My second criticism has to do with Wiens’ understanding of consensus. He appears to be trapped by the very categories he has employed to analyse decision-making in the past. As a result, he sees the 1969 Vancouver resolution on abstinence from intoxicating beverages to be endorsed by those enclosed by walls (which allow for exceptions of home-brew, etc.) and the creedalists (who are strict teetotalers). His system does not allow for a third category of those who hold the brotherhood concept so dearly that they choose to uphold the resolution, not because of legalistic casuistry, but on the grounds of brotherhood consensus. Wiens’ understanding of consensus does not allow for decision-making at this level; he has absolutized consensus to the extent that a “theological description of consensus speaks of it as a congregational process.”

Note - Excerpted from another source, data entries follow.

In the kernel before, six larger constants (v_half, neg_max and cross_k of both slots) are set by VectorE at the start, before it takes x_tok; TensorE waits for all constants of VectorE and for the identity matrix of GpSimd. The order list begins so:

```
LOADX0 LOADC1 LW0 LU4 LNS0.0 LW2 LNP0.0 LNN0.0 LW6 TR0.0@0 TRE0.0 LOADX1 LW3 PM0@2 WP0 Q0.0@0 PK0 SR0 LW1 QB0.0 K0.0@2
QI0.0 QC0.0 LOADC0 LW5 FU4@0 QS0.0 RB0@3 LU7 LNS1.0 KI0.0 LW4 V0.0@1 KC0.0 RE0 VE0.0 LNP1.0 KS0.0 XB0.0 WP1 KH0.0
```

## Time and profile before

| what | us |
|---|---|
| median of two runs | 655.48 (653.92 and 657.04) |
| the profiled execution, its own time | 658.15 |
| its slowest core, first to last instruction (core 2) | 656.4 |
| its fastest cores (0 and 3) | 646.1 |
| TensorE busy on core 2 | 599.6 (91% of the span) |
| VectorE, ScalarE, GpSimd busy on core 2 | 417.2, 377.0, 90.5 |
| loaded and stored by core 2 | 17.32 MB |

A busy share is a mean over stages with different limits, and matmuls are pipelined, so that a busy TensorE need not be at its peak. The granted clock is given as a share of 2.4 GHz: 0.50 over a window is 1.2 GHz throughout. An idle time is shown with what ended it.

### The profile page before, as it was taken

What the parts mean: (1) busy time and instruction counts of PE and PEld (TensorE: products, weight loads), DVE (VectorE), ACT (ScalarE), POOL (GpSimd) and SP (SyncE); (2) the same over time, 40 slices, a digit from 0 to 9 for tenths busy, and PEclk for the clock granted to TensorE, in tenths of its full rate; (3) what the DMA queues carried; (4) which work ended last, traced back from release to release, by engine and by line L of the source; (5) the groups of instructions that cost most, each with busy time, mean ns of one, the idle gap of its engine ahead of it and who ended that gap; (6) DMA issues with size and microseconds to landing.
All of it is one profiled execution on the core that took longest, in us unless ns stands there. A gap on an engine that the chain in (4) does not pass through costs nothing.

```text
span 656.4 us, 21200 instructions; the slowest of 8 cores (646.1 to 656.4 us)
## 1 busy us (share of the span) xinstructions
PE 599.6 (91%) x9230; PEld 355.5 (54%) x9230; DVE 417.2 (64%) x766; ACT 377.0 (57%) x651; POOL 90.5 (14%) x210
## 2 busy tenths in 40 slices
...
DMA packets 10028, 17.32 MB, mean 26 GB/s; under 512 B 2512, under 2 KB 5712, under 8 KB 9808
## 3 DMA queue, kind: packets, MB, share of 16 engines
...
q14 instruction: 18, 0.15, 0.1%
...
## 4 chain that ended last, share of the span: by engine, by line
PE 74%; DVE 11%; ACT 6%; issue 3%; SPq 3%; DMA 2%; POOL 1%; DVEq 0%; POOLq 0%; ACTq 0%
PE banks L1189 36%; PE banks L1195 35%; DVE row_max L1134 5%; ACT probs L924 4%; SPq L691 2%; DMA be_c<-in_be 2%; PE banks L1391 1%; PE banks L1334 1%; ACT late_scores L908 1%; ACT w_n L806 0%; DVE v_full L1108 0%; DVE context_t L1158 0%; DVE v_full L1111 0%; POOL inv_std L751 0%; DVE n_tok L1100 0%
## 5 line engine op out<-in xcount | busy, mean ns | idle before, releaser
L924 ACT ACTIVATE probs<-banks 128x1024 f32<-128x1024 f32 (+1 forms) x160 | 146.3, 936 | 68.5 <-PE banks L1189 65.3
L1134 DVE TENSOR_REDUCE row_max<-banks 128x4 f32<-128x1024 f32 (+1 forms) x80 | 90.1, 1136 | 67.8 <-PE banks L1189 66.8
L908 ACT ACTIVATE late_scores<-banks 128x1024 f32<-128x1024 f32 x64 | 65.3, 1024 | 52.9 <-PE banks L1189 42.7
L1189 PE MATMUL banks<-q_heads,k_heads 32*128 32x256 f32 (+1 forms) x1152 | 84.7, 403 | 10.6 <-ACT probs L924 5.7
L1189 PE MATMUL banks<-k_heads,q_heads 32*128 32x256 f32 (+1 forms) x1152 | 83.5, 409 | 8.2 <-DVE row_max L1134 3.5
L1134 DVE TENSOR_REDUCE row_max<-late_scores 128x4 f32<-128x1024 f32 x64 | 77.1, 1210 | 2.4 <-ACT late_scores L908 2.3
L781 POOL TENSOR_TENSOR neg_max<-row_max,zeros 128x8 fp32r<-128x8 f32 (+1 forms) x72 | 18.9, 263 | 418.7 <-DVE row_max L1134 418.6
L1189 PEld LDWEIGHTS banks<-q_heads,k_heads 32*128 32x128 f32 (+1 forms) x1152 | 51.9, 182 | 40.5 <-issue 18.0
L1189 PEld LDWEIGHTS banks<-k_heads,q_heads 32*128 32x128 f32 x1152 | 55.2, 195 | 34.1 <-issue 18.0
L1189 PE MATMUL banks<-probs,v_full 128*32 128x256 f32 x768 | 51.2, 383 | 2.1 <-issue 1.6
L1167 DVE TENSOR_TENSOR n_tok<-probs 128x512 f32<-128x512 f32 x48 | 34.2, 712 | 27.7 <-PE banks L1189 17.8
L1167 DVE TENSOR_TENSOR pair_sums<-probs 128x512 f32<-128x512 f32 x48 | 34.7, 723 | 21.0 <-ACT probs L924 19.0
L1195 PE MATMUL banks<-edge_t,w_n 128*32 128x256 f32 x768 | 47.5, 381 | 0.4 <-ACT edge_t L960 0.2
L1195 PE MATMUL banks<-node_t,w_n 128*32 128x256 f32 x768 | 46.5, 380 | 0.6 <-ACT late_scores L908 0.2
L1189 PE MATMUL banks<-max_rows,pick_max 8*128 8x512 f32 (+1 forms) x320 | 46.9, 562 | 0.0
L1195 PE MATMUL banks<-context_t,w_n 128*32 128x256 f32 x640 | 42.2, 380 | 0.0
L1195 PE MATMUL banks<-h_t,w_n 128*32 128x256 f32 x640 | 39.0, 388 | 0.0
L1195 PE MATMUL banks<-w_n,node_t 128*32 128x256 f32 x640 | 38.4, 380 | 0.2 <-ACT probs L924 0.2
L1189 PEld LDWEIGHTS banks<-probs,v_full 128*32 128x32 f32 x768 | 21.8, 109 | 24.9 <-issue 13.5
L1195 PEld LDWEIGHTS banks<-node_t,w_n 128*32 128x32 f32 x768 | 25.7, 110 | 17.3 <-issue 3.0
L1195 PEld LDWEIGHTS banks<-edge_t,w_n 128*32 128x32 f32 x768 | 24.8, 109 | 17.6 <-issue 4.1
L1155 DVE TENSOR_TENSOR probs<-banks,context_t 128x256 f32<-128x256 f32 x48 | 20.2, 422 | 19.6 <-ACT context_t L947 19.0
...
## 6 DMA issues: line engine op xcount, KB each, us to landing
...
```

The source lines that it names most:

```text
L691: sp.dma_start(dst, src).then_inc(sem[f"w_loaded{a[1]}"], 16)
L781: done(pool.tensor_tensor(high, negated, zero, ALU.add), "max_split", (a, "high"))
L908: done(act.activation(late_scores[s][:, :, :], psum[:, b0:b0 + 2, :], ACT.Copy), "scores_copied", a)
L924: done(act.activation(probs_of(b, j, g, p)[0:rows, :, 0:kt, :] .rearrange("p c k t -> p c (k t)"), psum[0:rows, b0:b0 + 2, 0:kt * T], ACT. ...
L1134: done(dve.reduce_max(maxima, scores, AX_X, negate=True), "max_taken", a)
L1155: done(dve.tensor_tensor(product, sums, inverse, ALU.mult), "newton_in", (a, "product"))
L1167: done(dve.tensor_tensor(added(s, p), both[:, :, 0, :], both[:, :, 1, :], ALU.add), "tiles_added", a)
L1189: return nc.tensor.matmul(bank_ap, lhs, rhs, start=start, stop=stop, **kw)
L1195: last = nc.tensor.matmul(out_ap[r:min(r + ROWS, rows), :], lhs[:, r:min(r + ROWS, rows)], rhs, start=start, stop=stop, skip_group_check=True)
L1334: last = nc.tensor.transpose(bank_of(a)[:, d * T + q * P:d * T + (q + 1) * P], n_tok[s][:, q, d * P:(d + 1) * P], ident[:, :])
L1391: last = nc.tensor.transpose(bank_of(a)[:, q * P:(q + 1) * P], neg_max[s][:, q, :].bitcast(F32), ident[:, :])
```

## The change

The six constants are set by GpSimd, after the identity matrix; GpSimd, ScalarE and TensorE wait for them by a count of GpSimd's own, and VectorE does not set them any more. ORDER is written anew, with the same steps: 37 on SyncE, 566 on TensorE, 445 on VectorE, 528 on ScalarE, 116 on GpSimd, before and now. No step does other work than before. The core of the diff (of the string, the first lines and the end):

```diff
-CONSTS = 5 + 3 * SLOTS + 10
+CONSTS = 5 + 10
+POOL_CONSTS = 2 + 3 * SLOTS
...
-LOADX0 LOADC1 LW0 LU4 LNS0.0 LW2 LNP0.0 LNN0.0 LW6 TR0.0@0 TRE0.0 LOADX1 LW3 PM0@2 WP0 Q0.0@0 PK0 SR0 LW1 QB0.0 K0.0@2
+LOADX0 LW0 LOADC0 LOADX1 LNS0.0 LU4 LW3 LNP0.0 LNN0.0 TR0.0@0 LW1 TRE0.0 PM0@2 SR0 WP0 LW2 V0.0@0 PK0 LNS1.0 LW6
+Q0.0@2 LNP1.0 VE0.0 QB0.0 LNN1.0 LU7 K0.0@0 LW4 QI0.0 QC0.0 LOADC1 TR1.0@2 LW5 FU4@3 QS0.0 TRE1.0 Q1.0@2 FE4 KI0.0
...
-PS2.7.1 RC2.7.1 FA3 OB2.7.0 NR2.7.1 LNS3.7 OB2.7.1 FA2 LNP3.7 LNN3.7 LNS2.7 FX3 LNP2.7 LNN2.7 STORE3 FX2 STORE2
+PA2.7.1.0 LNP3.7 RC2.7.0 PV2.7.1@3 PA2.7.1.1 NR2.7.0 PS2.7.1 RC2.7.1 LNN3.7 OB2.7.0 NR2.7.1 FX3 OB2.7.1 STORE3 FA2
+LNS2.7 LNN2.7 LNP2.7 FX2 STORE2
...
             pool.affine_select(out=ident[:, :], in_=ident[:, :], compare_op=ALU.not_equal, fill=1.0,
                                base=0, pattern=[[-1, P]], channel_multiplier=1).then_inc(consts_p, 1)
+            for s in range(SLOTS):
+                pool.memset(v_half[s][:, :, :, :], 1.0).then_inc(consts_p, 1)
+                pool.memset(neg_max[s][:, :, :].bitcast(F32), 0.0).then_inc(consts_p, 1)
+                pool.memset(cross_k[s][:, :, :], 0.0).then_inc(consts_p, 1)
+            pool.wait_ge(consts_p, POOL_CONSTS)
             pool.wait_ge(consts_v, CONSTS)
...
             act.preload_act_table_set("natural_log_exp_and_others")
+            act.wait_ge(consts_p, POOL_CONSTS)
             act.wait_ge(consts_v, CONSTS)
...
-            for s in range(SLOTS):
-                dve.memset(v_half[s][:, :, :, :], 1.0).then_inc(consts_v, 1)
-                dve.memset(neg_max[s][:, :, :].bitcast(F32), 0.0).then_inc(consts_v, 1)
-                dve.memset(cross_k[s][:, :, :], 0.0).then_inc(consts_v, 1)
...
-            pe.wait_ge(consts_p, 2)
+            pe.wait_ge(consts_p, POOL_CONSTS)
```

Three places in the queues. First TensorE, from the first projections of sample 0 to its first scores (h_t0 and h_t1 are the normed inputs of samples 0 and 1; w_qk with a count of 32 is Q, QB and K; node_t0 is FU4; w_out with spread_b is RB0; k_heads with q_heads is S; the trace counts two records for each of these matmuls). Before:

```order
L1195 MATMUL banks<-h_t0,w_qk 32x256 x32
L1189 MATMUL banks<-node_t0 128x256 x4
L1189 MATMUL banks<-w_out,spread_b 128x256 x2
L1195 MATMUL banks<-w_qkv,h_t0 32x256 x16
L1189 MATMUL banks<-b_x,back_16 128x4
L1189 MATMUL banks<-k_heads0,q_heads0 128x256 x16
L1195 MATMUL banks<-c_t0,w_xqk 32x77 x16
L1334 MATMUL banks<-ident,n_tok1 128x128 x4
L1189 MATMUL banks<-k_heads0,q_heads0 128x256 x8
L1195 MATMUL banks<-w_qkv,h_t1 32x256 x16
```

Failure on the part of many to practice a brotherhood decision does not invalidate the consensus process. Why need brotherhood work only at a congregational level? Whether in a koinonia group, local church, or provincial or area conference, decisions usually are shaped by the influential leadership of a few. Can it not be argued that the collective insights of a wide range of experts is probably more reliable than those of a parochial group whose insights were largely shaped by a few influential spokesmen? To have tacit approval by a direct democracy in which all vote (although such membership meetings are non-existent) does not necessarily guarantee a workable consensus. {21}

Despite my criticisms, I actually concur with Wiens’ conclusion that we must find a synthesis (for I agree that we must carefully examine the sociological and psychological components that go into theological and ethical formulations); however, without reductionism. I agree that the solutions may not be the same for all, however difficult to enforce. And certainly the church must loose and bind, but who determines the size of the church, be it a koinonia group, a local congregation, or a whole conference? Ethical decision-making should be possible at all levels, the level depending upon the nature of the decision to be made.

Peter M. Hamm is Assistant Professor of Contemporary Ministries and Sociology at Mennonite Brethren Bible College, Winnipeg, Manitoba, where he also serves as Registrar and Director of Admissions.